:: Working data ::
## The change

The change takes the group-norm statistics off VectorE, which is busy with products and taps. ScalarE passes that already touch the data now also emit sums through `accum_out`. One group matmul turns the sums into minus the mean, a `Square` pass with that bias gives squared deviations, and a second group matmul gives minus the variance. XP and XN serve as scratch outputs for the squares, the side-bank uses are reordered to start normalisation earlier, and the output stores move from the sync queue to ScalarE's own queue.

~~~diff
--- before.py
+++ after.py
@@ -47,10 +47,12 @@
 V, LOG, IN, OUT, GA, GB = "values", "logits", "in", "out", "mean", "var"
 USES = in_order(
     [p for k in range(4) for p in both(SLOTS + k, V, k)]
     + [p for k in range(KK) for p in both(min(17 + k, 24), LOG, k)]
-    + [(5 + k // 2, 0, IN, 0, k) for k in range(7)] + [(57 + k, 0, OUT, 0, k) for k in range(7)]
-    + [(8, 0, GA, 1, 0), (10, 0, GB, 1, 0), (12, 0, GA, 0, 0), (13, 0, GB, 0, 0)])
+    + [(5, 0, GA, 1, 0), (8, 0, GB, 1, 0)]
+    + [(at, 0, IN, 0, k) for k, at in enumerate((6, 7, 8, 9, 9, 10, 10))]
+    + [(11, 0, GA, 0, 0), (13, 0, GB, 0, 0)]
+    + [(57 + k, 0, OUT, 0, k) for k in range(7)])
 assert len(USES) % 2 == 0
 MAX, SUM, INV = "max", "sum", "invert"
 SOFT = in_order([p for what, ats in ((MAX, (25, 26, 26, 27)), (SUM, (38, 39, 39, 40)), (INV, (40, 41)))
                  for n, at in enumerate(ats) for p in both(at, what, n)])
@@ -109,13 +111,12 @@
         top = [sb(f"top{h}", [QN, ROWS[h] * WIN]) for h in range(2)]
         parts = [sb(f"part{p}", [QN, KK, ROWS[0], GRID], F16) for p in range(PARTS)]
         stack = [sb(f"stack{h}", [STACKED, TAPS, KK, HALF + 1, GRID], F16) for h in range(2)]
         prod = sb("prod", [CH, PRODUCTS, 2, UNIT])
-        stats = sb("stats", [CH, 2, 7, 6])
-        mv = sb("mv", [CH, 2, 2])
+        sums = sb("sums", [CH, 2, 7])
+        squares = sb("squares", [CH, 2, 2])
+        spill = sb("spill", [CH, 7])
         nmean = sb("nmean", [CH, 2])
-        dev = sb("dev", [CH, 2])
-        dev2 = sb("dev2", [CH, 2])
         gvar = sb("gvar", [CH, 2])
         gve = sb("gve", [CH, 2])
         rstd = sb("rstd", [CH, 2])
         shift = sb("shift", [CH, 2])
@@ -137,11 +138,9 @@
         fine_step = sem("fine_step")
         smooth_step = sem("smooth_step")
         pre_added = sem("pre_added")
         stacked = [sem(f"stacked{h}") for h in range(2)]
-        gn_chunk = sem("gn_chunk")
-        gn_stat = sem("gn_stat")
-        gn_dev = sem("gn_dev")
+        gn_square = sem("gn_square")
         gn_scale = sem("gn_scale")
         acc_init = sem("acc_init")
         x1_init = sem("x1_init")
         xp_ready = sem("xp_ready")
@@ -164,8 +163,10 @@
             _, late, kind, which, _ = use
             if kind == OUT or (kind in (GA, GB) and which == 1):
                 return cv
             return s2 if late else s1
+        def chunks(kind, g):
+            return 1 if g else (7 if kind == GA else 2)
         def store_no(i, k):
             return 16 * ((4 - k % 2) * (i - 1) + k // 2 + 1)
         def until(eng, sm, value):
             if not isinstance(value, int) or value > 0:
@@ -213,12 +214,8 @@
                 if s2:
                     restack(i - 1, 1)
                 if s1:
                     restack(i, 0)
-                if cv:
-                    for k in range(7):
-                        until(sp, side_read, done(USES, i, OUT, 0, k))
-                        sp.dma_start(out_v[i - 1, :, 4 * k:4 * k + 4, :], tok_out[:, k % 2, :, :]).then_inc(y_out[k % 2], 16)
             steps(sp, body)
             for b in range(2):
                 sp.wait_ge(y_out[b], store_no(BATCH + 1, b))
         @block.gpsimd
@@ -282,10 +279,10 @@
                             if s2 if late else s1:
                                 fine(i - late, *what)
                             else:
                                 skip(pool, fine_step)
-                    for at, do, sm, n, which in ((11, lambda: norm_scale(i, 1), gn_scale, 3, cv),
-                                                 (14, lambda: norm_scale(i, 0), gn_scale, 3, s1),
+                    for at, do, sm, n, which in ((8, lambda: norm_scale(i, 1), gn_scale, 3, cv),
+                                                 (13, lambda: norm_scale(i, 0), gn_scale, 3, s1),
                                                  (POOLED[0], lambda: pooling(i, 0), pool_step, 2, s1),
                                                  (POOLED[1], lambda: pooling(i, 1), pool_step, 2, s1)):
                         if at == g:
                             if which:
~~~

:: What to produce ::
Copy out each entry above with no deviation.

:: Response area ::
## The change

The change takes the group-norm statistics off VectorE, which is busy with products and taps. ScalarE passes that already touch the data now also emit sums through `accum_out`. One group matmul turns the sums into minus the mean, a `Square` pass with that bias gives squared deviations, and a second group matmul gives minus the variance. XP and XN serve as scratch outputs for the squares, the side-bank uses are reordered to start normalisation earlier, and the output stores move from the sync queue to ScalarE's own queue.

~~~diff
--- before.py
+++ after.py
@@ -47,10 +47,12 @@
 V, LOG, IN, OUT, GA, GB = "values", "logits", "in", "out", "mean", "var"
 USES = in_order(
     [p for k in range(4) for p in both(SLOTS + k, V, k)]
     + [p for k in range(KK) for p in both(min(17 + k, 24), LOG, k)]
-    + [(5 + k // 2, 0, IN, 0, k) for k in range(7)] + [(57 + k, 0, OUT, 0, k) for k in range(7)]
-    + [(8, 0, GA, 1, 0), (10, 0, GB, 1, 0), (12, 0, GA, 0, 0), (13, 0, GB, 0, 0)])
+    + [(5, 0, GA, 1, 0), (8, 0, GB, 1, 0)]
+    + [(at, 0, IN, 0, k) for k, at in enumerate((6, 7, 8, 9, 9, 10, 10))]
+    + [(11, 0, GA, 0, 0), (13, 0, GB, 0, 0)]
+    + [(57 + k, 0, OUT, 0, k) for k in range(7)])
 assert len(USES) % 2 == 0
 MAX, SUM, INV = "max", "sum", "invert"
 SOFT = in_order([p for what, ats in ((MAX, (25, 26, 26, 27)), (SUM, (38, 39, 39, 40)), (INV, (40, 41)))
                  for n, at in enumerate(ats) for p in both(at, what, n)])
@@ -109,13 +111,12 @@
         top = [sb(f"top{h}", [QN, ROWS[h] * WIN]) for h in range(2)]
         parts = [sb(f"part{p}", [QN, KK, ROWS[0], GRID], F16) for p in range(PARTS)]
         stack = [sb(f"stack{h}", [STACKED, TAPS, KK, HALF + 1, GRID], F16) for h in range(2)]
         prod = sb("prod", [CH, PRODUCTS, 2, UNIT])
-        stats = sb("stats", [CH, 2, 7, 6])
-        mv = sb("mv", [CH, 2, 2])
+        sums = sb("sums", [CH, 2, 7])
+        squares = sb("squares", [CH, 2, 2])
+        spill = sb("spill", [CH, 7])
         nmean = sb("nmean", [CH, 2])
-        dev = sb("dev", [CH, 2])
-        dev2 = sb("dev2", [CH, 2])
         gvar = sb("gvar", [CH, 2])
         gve = sb("gve", [CH, 2])
         rstd = sb("rstd", [CH, 2])
         shift = sb("shift", [CH, 2])
@@ -137,11 +138,9 @@
         fine_step = sem("fine_step")
         smooth_step = sem("smooth_step")
         pre_added = sem("pre_added")
         stacked = [sem(f"stacked{h}") for h in range(2)]
-        gn_chunk = sem("gn_chunk")
-        gn_stat = sem("gn_stat")
-        gn_dev = sem("gn_dev")
+        gn_square = sem("gn_square")
         gn_scale = sem("gn_scale")
         acc_init = sem("acc_init")
         x1_init = sem("x1_init")
         xp_ready = sem("xp_ready")
@@ -164,8 +163,10 @@
             _, late, kind, which, _ = use
             if kind == OUT or (kind in (GA, GB) and which == 1):
                 return cv
             return s2 if late else s1
+        def chunks(kind, g):
+            return 1 if g else (7 if kind == GA else 2)
         def store_no(i, k):
             return 16 * ((4 - k % 2) * (i - 1) + k // 2 + 1)
         def until(eng, sm, value):
             if not isinstance(value, int) or value > 0:
@@ -213,12 +214,8 @@
                 if s2:
                     restack(i - 1, 1)
                 if s1:
                     restack(i, 0)
-                if cv:
-                    for k in range(7):
-                        until(sp, side_read, done(USES, i, OUT, 0, k))
-                        sp.dma_start(out_v[i - 1, :, 4 * k:4 * k + 4, :], tok_out[:, k % 2, :, :]).then_inc(y_out[k % 2], 16)
             steps(sp, body)
             for b in range(2):
                 sp.wait_ge(y_out[b], store_no(BATCH + 1, b))
         @block.gpsimd
@@ -282,10 +279,10 @@
                             if s2 if late else s1:
                                 fine(i - late, *what)
                             else:
                                 skip(pool, fine_step)
-                    for at, do, sm, n, which in ((11, lambda: norm_scale(i, 1), gn_scale, 3, cv),
-                                                 (14, lambda: norm_scale(i, 0), gn_scale, 3, s1),
+                    for at, do, sm, n, which in ((8, lambda: norm_scale(i, 1), gn_scale, 3, cv),
+                                                 (13, lambda: norm_scale(i, 0), gn_scale, 3, s1),
                                                  (POOLED[0], lambda: pooling(i, 0), pool_step, 2, s1),
                                                  (POOLED[1], lambda: pooling(i, 1), pool_step, 2, s1)):
                         if at == g:
                             if which:
~~~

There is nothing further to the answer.